Work item ::
Could you find every line in the records below that contains the word "message" and copy it?

Source data ::
#####
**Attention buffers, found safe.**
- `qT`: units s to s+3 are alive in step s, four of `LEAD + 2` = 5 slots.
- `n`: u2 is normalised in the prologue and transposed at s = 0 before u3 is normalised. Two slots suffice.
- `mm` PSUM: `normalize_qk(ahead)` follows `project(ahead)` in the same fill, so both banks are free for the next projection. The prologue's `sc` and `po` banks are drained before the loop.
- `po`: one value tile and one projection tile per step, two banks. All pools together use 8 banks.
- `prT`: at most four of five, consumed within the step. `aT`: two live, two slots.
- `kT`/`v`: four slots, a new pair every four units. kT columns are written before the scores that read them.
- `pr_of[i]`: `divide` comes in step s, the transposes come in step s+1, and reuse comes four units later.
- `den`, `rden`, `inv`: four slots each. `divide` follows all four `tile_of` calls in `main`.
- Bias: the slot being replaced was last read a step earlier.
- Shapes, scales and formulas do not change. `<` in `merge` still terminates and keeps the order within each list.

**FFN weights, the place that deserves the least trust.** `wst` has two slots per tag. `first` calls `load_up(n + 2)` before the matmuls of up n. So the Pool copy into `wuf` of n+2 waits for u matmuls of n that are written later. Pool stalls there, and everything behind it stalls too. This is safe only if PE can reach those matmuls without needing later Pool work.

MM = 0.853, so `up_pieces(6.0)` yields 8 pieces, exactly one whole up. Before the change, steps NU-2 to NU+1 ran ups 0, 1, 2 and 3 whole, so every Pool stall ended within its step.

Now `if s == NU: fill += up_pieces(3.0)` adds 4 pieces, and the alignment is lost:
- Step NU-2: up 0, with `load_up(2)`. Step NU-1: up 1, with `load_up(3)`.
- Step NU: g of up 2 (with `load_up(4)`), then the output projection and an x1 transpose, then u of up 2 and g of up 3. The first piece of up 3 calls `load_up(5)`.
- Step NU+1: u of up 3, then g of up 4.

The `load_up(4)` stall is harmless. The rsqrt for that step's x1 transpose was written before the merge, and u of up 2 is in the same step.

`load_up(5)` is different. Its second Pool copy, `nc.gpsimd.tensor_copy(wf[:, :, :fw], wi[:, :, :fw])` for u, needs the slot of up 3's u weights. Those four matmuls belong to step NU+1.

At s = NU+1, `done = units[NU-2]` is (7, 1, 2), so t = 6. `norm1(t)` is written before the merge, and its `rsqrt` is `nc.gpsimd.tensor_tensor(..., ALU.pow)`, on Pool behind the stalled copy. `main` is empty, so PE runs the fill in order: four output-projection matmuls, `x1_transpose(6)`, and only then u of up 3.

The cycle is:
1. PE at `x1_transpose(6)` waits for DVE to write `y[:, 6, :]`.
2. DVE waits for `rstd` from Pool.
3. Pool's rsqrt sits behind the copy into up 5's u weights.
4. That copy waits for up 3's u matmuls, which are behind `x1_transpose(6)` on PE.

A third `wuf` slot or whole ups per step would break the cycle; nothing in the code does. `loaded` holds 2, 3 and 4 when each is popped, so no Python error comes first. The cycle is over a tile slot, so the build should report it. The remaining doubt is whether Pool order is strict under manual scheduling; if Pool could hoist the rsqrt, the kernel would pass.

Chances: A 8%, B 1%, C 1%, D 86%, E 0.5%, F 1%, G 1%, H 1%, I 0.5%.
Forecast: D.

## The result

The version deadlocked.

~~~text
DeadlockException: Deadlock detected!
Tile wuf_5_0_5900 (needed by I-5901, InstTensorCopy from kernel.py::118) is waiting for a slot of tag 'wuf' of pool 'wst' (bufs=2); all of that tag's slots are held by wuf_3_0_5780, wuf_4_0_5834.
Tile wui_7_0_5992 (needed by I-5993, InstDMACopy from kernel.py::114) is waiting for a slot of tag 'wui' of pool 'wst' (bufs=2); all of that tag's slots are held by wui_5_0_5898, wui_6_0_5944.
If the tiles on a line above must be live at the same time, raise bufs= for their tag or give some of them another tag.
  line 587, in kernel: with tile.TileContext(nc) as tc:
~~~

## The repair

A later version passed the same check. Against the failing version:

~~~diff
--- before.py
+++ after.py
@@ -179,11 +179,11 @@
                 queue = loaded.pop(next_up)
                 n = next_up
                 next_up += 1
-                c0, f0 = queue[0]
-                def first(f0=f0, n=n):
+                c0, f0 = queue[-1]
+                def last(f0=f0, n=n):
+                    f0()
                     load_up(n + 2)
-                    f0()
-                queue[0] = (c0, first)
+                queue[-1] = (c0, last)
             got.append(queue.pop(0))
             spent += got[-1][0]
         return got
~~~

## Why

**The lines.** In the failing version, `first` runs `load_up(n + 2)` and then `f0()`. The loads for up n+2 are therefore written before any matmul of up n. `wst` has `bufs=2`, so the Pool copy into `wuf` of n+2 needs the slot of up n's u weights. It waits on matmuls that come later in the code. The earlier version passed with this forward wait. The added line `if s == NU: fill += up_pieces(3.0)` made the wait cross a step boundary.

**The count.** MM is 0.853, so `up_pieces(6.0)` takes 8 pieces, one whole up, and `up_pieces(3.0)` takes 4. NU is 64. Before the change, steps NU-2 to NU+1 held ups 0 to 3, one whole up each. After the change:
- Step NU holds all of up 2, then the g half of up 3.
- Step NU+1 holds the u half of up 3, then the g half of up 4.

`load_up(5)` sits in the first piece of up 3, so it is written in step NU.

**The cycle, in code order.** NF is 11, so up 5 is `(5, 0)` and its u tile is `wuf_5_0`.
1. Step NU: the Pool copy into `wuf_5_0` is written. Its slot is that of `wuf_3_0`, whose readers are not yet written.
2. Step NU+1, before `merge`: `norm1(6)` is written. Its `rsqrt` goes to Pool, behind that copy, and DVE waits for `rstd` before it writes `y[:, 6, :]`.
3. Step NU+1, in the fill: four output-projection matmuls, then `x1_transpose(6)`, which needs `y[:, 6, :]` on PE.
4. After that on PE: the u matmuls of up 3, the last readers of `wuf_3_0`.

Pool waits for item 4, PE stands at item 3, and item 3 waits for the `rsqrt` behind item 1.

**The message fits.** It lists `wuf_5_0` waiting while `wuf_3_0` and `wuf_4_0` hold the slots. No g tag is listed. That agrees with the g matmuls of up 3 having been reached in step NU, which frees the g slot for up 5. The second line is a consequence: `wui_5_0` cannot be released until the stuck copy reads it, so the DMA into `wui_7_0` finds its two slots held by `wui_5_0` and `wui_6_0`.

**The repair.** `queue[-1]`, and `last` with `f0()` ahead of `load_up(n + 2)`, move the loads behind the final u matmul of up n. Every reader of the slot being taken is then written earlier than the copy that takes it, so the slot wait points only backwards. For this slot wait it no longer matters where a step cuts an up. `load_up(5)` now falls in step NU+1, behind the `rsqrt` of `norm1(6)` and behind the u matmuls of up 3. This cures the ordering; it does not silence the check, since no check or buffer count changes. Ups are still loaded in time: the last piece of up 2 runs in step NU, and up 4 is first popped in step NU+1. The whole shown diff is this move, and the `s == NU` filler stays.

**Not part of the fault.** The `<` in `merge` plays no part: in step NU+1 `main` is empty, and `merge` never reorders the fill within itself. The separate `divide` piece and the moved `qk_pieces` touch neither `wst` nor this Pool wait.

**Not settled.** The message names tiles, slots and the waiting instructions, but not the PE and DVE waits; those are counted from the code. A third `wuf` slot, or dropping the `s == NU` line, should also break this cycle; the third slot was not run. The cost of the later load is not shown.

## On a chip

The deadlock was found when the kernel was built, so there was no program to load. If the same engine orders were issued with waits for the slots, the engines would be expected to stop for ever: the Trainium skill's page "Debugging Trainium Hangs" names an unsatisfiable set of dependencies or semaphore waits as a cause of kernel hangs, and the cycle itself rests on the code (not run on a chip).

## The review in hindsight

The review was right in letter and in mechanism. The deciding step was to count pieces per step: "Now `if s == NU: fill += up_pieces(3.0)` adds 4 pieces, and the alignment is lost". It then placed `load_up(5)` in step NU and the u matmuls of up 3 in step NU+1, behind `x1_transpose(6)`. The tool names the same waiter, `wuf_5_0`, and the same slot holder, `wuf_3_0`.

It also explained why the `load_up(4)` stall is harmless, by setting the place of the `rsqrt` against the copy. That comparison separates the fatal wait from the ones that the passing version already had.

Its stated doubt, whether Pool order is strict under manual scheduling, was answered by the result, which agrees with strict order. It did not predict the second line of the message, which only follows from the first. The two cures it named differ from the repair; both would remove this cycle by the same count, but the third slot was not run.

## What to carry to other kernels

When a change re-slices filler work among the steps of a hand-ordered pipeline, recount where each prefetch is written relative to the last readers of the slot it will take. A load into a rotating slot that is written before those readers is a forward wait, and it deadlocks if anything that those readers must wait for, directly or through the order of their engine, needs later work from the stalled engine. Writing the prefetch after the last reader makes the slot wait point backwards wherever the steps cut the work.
#####
Answer space ::
**The message fits.** It lists `wuf_5_0` waiting while `wuf_3_0` and `wuf_4_0` hold the slots. No g tag is listed. That agrees with the g matmuls of up 3 having been reached in step NU, which frees the g slot for up 5. The second line is a consequence: `wui_5_0` cannot be released until the stuck copy reads it, so the DMA into `wui_7_0` finds its two slots held by `wui_5_0` and `wui_6_0`.
**Not settled.** The message names tiles, slots and the waiting instructions, but not the PE and DVE waits; those are counted from the code. A third `wuf` slot, or dropping the `s == NU` line, should also break this cycle; the third slot was not run. The cost of the later load is not shown.
Its stated doubt, whether Pool order is strict under manual scheduling, was answered by the result, which agrees with strict order. It did not predict the second line of the message, which only follows from the first. The two cures it named differ from the repair; both would remove this cycle by the same count, but the third slot was not run.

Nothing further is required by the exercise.